So Much Room for Activities

Hi, everybody!

It’s been a busy, busy day (what else is new?). It’s been a FANTASTIC day so far. What happened? Well, good 5-6 rounds of sparring, some tennis with my Pops, and finished off with some more bag rounds (mainly working on my inside game–uppercuts and hooks). In just a bit, I’ll be heading to play volleyball. Safe to say I should sleep just fine tonight.

So all the external stuff is going well for me today, now it’s time to check in mentally. I advise you to do the same. The day might feel like it’s going well, but maybe you aren’t dealing with some demons. Maybe I’m not dealing with some demons. But it’s time to figure that out for ourselves.

Time to dig deep. Give me one moment.

I still fear the potential conversation I will have to have with my significant other when they return. Maybe that’s why I’ve kept myself so busy today (shit, I’ve only eaten a banana today, too). Maybe I’m hiding. Hopefully this writing is bringing me out of my shell. Well, it is. I’m already working though this issue in my head, through this writing. Am I any better off? Maybe, maybe not. But it’s like I always say, the important part is being aware. Understanding not just what’s around you, but what’s going on inside you, too.

Remember that. Even if the day is feeling great, make sure to take a deep breath and really check in with yourself. Same thing goes for when you’re feeling shitty. Awareness is key. Now let’s get back to the physical demands of the day, eh?!

I wish you well. Try not to beat the shit out of yourself.

Bloated

Hi, everybody!

The title is simple and the subject matter is simple: I’m bloated, physically. Mentally I feel pretty solid. The gym helps with that. My physical health helps with that. My friendships and family relationships help with that.

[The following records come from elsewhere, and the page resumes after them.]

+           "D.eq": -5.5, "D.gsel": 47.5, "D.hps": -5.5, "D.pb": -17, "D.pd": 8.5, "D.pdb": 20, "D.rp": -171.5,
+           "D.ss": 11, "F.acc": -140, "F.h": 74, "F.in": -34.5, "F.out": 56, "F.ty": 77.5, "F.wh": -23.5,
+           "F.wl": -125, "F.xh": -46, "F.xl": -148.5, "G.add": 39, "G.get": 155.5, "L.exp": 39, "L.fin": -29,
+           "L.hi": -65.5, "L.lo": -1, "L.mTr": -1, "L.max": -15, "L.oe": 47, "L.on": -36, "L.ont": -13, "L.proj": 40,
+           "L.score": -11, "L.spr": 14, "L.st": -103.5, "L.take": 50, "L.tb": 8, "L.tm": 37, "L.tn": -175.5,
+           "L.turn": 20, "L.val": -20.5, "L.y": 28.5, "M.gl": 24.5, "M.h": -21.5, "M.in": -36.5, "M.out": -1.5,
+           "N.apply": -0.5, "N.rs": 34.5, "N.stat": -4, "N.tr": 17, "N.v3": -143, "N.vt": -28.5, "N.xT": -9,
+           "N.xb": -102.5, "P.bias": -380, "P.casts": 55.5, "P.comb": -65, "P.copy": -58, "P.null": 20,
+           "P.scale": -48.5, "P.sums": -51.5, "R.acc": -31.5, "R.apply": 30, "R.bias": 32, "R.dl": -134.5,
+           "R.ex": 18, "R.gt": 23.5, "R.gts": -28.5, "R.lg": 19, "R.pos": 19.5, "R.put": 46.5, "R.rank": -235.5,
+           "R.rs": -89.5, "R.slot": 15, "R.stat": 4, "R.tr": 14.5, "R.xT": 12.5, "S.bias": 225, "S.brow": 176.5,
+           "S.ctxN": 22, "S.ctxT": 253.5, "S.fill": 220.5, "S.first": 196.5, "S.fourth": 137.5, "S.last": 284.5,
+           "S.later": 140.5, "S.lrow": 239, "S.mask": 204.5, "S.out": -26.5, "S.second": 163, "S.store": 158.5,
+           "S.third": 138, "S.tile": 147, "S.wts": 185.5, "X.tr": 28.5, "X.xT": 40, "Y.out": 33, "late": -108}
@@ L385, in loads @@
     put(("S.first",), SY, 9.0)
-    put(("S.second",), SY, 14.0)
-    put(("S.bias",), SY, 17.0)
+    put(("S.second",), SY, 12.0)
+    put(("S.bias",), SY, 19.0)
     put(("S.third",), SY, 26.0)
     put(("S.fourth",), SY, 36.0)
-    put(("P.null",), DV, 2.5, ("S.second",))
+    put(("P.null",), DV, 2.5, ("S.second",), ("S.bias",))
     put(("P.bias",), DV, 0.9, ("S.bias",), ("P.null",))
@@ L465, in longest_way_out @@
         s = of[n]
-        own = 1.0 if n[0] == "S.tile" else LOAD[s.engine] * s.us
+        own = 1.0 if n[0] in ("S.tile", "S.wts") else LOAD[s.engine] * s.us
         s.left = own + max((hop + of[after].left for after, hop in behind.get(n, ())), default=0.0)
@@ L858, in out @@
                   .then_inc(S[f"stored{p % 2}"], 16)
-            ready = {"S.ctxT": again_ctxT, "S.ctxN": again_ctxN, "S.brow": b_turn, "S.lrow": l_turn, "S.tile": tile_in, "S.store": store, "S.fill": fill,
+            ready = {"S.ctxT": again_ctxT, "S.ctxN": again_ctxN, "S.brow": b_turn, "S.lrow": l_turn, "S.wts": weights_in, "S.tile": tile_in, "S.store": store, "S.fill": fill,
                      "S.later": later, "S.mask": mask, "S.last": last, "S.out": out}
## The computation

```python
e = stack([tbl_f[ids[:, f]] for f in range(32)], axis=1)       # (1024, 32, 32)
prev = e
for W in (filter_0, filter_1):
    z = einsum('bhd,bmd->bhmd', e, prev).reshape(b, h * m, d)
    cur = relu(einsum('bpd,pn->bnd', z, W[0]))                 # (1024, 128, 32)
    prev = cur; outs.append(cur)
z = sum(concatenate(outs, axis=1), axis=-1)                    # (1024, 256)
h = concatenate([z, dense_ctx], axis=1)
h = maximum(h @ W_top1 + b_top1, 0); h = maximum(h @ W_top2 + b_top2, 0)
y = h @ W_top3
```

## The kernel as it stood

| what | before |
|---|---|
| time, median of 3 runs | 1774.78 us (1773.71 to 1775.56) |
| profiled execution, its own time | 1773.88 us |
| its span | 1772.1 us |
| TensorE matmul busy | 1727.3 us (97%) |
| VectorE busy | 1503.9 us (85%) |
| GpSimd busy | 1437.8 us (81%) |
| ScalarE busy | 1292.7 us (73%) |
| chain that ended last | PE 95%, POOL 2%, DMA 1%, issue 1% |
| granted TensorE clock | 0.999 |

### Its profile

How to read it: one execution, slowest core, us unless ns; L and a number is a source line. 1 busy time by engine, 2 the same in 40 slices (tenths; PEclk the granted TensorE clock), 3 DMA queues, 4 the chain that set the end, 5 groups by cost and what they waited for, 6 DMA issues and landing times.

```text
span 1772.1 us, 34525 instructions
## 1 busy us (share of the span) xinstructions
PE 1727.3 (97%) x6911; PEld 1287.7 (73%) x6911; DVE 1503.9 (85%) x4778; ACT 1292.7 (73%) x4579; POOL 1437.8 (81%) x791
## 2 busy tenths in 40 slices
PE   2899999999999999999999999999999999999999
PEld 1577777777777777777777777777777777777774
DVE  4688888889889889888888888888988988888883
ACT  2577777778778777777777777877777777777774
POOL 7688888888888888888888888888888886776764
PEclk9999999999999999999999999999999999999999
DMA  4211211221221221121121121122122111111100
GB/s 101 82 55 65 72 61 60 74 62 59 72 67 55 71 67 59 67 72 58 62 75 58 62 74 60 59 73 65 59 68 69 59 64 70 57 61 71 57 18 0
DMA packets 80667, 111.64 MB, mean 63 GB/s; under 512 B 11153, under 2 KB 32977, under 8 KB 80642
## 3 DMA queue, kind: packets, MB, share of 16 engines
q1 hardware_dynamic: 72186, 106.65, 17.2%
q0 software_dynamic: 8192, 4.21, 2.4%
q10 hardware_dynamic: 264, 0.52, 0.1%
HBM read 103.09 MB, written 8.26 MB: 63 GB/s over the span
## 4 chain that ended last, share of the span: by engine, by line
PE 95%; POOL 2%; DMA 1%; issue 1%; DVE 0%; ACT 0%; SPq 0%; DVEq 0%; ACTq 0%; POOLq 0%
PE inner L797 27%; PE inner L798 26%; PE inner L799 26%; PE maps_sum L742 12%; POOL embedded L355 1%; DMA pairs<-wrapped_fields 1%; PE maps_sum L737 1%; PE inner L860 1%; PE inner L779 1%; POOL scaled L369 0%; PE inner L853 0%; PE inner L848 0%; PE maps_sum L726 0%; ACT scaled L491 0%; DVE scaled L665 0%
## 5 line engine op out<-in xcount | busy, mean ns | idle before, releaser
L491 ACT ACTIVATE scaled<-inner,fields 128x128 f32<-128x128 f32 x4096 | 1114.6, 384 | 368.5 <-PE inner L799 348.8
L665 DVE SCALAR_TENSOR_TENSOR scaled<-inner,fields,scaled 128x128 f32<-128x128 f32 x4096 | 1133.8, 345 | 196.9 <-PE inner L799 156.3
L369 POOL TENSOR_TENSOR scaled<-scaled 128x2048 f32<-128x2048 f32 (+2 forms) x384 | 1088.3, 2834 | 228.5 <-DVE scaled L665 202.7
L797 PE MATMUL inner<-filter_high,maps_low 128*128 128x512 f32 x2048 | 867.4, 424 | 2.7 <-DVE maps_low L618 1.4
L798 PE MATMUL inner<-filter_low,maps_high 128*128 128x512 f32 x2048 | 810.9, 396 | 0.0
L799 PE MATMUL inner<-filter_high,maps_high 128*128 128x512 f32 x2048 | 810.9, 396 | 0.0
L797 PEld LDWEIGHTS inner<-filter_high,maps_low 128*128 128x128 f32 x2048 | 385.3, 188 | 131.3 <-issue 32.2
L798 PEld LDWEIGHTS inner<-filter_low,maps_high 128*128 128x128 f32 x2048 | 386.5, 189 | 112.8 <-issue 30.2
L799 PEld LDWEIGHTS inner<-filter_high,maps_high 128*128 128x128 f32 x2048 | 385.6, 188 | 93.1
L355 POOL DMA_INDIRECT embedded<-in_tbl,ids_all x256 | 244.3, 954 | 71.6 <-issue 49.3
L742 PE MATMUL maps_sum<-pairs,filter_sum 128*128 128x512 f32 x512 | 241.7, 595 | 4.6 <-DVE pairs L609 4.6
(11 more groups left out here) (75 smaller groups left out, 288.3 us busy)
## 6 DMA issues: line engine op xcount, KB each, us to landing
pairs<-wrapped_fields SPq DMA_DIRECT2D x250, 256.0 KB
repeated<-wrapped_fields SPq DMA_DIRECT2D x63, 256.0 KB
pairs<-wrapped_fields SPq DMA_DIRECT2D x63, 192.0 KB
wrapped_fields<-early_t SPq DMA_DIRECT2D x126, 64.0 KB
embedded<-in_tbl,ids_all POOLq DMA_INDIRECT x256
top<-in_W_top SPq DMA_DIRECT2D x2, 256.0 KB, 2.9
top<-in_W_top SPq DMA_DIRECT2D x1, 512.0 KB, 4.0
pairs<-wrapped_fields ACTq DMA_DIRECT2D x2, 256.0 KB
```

But today is just a fun blog. I shovel-fed food into my mouth last night after training. Granted, I did train twice yesterday, but I shouldn’t have put so much food down my gullet. What did I eat? From 8 PM to 12 AM, I had: Shrimp pad thai, a pork chop (thick one), crackers and hummus (lots), a roast beef and fake gouda cheese sandwich, half a sleeve of salt and vinegar veggie chips, and I topped it all off with a giant bowl of Blueberry Chex.

I’m a pig, I get it.

So, yeah, I’m bloated. And I don’t have much else to say today. Sorry. Well, not really. I can’t always have something to say, right? Oh, I spar later this evening. Hopefully this bloat depletes over the next few hours.

Why did I just tell a bunch of strangers I’m bloated?

I wish you well. Try not to beat the shit out of yourself.

Being Vulnerable With A Purpose

Hi, everybody.

Over the past two days, I’ve opened up to quite a few new people in my life. Whether it was about where I’m at financially, in my love life, or how my mentals are doing, I’ve made sure to make myself vulnerable to people.

Why? Why the fuck would you do that, man? Sounds terrible.

It is terrible. At the start. Then the other person opens up. Then you listen. Then you have a friend. It’s a scary process, but a very simple process. We as humans tend to overcomplicate the simplest of things. Let’s stop doing that.

I wrote about “ordinary courage” last week. I’ve really been practicing it since then. It’s freeing. I’ve never been embarrassed (in my adult life) about my mental condition, my drug addiction, or any of the other “whoa” shit. However, I didn’t understand the importance of what I’ve went through and how it can positively impact others till I started this blog.

You, me, all of us battling through depression, anxiety, and all the other bullshit. Guess what? We’re fucking champions. And you’re a Champion of mental health. Get out there, speak with people, show that ordinary courage on a daily basis. I can almost guarantee you make a friend or two. And if not, I bet there’s something you do to help others, and really that’s all that matters here.

We’re all in this together, folks. Whether your struggles are mental or physical, we all struggle. Every. Single. One. Of. Us. Get out there and help the fellow strugglers (there’s plenty to choose from). You’ll be surprised on how much you really do have to offer.

I wish you well. Try not to beat the shit out of yourself.